Child poverty by Susan Grimsdell

I find myself puzzled by something or other every single day.  Today I’ve been giving attention to our NZ government’s declaration that it’s going to reduce child poverty, preferably get rid of it altogether.

Children in poverty

Now, I’ve never seen a child living in poverty in a well-off household.  Has anyone?  If a child’s living in poverty, surely the parents are too?  I mean, I know people can be horrible to their kids, but this seems to be truly beyond the pale – the parents OK, the child hungry and in rags.  Really?

Perhaps the government’s unspoken assumption is that yes, the parents are living in poverty too, but if we drag the child up and out, the family will be hanging on behind so the whole family will get to be well off?

Adults in poverty

This makes me worried about the people I see on my daily walk up Queen Street in our biggest city.  They are adults and they’re sleeping in shop doorways, so I can only assume they’re poor.  But they don’t have kids, or if they do, they’re tucked away out of sight, not sitting beside them looking wretched the way these adults are.

Is our government callously and specifically excluding these people from government attention?  When people show up for government help are they kicked out if they aren’t a kid?  “You don’t look like a child.  Sorry, our policy doesn’t include you.”

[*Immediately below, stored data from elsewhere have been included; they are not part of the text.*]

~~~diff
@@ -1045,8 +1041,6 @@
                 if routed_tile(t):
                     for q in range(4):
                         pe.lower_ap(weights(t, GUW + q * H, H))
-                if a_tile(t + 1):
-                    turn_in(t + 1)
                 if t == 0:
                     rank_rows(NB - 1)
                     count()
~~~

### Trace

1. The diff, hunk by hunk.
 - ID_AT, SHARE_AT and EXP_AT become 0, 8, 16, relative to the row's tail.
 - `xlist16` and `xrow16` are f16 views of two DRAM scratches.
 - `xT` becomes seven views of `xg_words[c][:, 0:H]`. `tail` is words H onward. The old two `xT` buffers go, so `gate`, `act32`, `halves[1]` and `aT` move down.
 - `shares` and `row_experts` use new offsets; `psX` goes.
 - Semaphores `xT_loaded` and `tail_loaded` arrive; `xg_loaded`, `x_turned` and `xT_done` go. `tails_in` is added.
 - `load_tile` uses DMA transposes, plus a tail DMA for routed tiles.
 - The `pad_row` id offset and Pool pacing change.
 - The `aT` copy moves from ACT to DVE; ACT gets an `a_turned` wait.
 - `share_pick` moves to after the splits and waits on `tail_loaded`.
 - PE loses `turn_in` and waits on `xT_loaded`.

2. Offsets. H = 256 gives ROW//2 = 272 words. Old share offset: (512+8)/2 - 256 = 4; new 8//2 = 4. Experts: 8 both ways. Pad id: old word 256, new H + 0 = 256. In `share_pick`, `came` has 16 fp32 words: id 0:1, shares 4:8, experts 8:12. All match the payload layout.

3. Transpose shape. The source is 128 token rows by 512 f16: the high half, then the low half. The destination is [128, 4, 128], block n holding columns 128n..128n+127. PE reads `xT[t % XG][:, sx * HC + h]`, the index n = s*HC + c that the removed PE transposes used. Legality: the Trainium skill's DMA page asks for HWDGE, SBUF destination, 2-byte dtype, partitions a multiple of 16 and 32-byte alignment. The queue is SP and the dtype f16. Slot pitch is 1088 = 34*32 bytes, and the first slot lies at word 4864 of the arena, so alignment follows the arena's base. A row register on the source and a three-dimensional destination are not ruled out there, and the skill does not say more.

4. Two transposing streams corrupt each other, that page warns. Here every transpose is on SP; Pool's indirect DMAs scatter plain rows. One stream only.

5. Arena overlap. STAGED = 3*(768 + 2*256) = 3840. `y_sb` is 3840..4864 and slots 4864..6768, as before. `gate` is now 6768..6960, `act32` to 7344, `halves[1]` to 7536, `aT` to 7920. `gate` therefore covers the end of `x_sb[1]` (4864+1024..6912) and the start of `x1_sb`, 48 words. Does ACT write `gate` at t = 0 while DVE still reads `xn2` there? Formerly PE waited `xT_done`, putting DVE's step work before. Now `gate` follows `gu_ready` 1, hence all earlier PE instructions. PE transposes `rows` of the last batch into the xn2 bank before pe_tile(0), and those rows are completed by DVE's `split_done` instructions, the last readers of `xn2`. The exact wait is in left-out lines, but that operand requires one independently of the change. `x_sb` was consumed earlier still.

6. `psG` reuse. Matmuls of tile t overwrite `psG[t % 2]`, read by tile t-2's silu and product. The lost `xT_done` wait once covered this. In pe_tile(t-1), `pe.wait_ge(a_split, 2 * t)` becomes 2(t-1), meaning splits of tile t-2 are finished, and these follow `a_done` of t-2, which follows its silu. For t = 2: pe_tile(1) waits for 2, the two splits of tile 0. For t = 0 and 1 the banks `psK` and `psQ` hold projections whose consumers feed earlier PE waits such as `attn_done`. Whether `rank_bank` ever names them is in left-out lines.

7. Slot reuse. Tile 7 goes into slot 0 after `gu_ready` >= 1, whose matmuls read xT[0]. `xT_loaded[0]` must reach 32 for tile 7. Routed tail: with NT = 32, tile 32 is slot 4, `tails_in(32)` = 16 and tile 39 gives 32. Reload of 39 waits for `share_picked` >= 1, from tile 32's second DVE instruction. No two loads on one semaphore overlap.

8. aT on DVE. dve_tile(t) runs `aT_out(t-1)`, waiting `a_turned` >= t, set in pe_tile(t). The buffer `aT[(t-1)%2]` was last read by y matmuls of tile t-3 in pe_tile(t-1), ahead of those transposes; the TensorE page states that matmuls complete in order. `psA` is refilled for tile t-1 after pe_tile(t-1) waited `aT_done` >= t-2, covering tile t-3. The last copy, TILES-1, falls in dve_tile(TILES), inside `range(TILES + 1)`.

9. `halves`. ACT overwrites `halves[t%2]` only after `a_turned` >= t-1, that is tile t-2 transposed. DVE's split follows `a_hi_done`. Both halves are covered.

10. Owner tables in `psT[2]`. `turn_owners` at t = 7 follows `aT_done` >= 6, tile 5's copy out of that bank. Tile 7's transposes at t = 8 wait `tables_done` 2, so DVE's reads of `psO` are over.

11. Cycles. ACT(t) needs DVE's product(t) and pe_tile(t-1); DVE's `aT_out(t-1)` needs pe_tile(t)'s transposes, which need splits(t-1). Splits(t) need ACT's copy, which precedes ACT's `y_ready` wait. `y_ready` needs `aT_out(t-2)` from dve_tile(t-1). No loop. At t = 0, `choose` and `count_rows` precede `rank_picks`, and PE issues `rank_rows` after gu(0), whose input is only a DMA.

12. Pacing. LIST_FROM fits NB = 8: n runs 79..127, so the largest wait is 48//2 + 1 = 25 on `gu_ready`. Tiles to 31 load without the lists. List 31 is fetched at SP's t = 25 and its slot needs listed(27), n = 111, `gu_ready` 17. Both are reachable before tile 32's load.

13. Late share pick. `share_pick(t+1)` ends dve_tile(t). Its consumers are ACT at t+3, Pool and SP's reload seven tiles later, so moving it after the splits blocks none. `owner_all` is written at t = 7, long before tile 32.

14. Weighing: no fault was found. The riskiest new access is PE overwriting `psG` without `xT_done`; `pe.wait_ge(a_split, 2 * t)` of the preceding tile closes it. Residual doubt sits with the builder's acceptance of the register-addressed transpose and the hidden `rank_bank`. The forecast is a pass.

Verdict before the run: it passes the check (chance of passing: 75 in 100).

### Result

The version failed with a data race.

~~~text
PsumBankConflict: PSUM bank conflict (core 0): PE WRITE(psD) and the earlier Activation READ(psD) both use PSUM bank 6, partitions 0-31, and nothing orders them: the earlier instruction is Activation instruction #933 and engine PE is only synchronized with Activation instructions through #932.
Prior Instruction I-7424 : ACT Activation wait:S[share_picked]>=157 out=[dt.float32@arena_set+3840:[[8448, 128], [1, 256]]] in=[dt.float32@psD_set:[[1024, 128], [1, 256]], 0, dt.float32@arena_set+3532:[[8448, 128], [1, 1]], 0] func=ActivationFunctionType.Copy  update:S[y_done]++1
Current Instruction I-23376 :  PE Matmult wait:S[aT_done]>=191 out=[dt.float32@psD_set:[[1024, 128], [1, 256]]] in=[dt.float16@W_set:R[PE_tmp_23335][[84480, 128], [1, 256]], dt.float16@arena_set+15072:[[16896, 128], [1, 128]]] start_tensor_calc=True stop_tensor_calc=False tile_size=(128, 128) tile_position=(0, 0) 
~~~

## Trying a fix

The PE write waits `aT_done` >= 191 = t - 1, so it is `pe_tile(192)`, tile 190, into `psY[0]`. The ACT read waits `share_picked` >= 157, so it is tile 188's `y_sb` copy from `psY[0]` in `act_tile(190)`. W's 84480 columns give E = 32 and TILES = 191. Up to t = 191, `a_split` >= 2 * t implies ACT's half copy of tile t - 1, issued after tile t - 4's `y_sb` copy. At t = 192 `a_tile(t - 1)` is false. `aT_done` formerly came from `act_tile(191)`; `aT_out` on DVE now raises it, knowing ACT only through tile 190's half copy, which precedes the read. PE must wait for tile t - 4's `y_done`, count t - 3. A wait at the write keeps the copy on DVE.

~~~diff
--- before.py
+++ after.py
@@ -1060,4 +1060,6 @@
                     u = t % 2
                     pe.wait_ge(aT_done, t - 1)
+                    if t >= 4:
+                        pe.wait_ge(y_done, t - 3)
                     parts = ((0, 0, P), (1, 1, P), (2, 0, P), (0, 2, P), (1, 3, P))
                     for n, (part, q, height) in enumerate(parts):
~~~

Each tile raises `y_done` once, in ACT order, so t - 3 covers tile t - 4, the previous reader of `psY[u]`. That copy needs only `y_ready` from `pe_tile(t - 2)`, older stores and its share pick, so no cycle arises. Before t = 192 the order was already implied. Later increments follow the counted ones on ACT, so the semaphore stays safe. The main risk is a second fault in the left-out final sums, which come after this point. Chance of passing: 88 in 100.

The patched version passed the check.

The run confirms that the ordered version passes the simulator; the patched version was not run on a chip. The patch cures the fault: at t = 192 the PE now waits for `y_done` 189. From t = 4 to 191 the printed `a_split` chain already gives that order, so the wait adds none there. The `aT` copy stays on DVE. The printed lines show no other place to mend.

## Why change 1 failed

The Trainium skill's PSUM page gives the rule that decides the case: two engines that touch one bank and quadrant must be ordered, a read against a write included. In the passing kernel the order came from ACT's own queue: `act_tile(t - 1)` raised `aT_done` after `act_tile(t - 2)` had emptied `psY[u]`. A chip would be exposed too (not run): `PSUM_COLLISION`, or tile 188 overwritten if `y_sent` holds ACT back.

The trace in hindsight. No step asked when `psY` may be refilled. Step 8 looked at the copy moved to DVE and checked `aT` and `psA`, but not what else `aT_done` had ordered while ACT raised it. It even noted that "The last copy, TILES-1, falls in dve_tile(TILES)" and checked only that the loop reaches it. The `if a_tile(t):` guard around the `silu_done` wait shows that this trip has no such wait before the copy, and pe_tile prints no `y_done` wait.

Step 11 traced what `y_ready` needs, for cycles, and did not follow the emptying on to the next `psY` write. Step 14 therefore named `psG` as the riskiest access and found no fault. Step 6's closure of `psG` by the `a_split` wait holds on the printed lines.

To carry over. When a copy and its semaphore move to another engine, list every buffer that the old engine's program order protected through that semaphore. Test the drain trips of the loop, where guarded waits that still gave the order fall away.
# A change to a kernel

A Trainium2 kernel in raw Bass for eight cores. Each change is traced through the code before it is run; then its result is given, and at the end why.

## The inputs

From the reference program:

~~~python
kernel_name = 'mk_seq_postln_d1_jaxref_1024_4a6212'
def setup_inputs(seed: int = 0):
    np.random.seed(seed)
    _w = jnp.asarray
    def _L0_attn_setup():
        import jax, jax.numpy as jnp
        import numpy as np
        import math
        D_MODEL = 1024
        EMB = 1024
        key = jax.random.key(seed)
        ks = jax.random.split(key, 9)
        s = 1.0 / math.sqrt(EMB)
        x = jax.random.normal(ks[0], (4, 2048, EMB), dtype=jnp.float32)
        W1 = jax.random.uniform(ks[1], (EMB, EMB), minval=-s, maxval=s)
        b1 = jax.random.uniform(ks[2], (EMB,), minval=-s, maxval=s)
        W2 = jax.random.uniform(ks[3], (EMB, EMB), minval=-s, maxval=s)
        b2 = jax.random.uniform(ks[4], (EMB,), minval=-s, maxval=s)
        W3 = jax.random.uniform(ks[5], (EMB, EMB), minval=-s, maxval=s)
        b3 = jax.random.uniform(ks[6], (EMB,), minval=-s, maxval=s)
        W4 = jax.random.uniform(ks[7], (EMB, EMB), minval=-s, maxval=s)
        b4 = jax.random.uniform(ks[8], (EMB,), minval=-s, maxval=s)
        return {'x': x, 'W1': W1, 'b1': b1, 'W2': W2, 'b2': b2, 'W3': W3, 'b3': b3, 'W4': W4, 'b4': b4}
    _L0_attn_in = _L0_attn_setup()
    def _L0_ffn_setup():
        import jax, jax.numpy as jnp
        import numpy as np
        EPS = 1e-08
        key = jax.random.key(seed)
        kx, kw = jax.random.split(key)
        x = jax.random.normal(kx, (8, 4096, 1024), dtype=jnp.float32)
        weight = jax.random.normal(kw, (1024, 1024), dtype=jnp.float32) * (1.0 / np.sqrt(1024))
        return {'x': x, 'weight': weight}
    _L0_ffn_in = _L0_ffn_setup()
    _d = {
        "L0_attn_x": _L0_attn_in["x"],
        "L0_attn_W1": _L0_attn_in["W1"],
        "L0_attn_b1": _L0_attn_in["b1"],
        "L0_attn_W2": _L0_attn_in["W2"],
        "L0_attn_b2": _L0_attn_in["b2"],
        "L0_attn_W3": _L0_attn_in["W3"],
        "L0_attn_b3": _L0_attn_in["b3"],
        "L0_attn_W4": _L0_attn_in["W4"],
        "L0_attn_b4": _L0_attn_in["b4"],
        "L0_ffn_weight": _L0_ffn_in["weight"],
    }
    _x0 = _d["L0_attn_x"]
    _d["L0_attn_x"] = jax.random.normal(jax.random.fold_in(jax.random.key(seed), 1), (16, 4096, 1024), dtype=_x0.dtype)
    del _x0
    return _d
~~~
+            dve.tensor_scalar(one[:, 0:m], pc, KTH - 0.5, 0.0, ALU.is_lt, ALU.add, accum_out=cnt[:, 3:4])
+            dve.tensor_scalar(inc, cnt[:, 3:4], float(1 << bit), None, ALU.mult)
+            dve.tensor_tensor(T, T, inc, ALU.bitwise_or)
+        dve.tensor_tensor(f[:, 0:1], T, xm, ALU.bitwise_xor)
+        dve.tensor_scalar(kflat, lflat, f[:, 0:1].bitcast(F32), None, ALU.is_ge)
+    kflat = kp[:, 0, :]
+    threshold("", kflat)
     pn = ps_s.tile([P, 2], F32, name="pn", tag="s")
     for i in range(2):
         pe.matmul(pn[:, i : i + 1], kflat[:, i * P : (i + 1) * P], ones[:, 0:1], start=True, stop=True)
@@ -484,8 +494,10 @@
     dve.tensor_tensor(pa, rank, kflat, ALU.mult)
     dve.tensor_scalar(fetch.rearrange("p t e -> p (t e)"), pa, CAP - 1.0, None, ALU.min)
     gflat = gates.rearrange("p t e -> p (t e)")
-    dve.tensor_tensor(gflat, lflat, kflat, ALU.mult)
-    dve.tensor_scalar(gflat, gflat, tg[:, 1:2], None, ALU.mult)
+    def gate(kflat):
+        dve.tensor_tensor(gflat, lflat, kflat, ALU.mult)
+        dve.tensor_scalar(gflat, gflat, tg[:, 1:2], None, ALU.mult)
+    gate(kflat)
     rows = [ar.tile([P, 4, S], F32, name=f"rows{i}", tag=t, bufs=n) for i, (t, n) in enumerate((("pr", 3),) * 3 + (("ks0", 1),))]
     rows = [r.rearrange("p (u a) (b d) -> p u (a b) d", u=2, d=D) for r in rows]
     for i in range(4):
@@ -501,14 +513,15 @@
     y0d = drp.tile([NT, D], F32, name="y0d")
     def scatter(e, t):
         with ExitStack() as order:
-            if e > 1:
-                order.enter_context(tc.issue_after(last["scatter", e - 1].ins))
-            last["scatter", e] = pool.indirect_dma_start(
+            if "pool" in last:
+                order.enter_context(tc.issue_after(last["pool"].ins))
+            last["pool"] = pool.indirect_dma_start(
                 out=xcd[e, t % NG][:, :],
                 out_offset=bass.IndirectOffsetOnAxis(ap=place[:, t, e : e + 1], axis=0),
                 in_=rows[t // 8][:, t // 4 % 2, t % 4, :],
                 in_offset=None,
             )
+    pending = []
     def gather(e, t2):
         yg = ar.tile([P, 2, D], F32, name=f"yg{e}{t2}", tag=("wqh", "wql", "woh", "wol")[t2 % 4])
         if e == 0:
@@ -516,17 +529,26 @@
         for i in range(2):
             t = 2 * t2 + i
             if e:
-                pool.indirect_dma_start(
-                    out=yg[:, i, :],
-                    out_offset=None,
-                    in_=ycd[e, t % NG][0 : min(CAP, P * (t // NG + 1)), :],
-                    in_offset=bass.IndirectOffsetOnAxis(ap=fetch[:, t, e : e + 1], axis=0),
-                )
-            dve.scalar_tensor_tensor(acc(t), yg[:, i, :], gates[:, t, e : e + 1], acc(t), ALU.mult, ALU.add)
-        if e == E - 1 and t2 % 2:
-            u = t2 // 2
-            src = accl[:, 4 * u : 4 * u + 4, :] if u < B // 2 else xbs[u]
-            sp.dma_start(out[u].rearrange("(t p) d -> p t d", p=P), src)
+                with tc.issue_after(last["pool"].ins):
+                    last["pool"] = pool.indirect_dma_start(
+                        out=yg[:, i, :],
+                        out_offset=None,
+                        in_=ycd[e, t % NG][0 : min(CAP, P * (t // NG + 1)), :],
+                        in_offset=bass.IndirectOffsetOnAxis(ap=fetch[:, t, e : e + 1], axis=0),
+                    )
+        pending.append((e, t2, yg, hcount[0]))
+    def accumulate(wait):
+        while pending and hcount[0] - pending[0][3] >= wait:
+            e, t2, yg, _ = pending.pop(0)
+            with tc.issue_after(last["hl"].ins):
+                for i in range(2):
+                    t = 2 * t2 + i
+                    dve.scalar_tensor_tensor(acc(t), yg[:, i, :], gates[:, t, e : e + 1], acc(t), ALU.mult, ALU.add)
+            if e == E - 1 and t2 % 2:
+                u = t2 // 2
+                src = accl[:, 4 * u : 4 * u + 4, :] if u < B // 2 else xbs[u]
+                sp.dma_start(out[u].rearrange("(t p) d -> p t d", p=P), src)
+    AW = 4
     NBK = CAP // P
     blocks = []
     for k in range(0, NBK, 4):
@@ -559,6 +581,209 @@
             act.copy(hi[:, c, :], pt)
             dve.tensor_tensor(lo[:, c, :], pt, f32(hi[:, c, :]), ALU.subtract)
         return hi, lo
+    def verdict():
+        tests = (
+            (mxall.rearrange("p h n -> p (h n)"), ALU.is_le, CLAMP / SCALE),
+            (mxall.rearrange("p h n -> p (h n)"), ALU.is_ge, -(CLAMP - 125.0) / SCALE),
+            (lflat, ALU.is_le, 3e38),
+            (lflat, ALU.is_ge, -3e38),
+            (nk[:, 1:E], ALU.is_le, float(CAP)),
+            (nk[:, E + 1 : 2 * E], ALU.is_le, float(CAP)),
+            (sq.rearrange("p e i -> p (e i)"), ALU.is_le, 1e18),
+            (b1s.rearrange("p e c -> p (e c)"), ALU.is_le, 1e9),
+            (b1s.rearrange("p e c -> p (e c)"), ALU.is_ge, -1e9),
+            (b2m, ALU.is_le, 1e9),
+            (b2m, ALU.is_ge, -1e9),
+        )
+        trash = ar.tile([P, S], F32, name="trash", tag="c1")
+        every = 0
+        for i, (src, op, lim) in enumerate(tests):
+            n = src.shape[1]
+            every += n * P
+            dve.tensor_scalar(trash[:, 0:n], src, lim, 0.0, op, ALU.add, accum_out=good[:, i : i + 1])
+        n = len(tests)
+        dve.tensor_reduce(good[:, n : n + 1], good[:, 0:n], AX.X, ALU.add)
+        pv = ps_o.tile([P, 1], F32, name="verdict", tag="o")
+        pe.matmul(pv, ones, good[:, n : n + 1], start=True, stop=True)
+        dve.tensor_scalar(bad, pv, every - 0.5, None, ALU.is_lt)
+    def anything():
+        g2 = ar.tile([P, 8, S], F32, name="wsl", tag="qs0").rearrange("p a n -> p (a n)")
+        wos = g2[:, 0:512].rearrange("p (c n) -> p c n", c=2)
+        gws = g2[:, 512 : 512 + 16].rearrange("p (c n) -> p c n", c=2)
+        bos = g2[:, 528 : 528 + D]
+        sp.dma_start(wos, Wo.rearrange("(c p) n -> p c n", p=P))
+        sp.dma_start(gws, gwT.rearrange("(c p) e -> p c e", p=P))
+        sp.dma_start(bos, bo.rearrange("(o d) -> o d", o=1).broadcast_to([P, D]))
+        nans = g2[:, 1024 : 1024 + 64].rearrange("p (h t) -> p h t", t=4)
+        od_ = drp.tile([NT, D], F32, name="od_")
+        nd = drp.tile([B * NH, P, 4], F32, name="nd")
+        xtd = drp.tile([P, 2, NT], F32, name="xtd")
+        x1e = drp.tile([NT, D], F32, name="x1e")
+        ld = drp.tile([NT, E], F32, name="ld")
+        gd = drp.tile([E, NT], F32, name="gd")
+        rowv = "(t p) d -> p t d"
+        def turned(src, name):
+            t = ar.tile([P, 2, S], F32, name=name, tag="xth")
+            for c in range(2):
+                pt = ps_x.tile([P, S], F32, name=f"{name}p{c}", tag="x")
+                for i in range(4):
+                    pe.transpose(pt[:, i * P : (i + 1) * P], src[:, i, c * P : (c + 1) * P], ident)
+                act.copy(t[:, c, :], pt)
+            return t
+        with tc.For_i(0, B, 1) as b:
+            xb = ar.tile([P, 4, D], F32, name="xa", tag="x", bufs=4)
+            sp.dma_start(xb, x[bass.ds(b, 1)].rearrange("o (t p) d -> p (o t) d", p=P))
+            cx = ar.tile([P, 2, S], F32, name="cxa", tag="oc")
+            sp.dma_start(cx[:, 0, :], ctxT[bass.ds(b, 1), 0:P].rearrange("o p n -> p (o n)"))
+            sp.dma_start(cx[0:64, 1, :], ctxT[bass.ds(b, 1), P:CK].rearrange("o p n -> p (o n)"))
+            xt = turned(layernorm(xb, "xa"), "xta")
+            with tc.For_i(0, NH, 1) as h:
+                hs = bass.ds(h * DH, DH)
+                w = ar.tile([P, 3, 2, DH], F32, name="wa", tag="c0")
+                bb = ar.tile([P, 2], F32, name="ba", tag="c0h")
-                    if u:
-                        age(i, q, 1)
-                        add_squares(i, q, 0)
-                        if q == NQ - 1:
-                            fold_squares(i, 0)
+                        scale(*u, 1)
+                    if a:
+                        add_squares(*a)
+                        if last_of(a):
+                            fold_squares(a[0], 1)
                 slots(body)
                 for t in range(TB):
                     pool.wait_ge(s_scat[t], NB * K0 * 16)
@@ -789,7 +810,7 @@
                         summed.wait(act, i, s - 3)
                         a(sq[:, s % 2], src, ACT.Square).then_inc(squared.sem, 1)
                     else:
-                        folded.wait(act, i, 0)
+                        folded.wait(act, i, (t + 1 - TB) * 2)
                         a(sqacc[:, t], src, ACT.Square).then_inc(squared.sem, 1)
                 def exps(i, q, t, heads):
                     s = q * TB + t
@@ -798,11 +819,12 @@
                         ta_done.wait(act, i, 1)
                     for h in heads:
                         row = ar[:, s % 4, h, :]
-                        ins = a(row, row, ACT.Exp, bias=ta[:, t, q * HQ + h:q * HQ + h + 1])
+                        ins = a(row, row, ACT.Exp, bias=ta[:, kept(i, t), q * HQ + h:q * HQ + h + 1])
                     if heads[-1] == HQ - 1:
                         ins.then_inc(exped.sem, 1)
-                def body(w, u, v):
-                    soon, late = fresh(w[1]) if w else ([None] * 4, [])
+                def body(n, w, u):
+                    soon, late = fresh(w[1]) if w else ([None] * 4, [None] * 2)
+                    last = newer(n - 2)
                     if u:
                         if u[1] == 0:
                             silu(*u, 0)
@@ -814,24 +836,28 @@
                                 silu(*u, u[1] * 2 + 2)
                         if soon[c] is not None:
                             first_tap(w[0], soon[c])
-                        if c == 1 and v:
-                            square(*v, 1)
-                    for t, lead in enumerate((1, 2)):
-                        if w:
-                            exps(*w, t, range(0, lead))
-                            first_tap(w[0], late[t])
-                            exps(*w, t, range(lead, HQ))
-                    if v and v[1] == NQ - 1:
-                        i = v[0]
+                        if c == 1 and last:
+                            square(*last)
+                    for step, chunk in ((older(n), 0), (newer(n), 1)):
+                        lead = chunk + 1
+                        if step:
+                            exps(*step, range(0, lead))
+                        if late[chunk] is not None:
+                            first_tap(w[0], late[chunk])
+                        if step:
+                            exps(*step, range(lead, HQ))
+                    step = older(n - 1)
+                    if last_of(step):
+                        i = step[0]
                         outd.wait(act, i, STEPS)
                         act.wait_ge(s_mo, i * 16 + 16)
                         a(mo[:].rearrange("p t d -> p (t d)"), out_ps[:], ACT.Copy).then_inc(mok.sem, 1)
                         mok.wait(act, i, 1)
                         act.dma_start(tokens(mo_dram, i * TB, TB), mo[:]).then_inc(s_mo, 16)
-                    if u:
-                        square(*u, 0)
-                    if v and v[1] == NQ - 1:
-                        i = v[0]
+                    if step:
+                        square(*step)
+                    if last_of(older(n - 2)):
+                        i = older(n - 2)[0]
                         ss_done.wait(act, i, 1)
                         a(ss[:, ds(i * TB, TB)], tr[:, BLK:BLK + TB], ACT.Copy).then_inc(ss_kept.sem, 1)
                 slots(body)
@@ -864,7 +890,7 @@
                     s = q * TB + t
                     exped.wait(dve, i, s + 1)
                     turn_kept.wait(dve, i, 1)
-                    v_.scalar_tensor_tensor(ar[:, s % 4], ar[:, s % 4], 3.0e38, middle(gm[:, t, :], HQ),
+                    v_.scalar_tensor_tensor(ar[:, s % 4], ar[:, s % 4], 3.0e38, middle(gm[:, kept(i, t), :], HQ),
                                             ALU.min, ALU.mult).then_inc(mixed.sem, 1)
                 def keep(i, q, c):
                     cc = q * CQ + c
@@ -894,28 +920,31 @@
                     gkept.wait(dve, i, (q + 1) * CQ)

What I really think is that the government is playing on our sentimentality.  Most of us like kids.  Most of us feel bad about kids going hungry.  Adults are a different matter – half the time it’s their own fault (as many people think, not me, let me spell that out).  It’s hard to pull the heartstrings over adults.  Kids are a whole heap easier.

Or is this me being over-the-top cynical?   Anyone who knows me wouldn’t doubt that for a moment.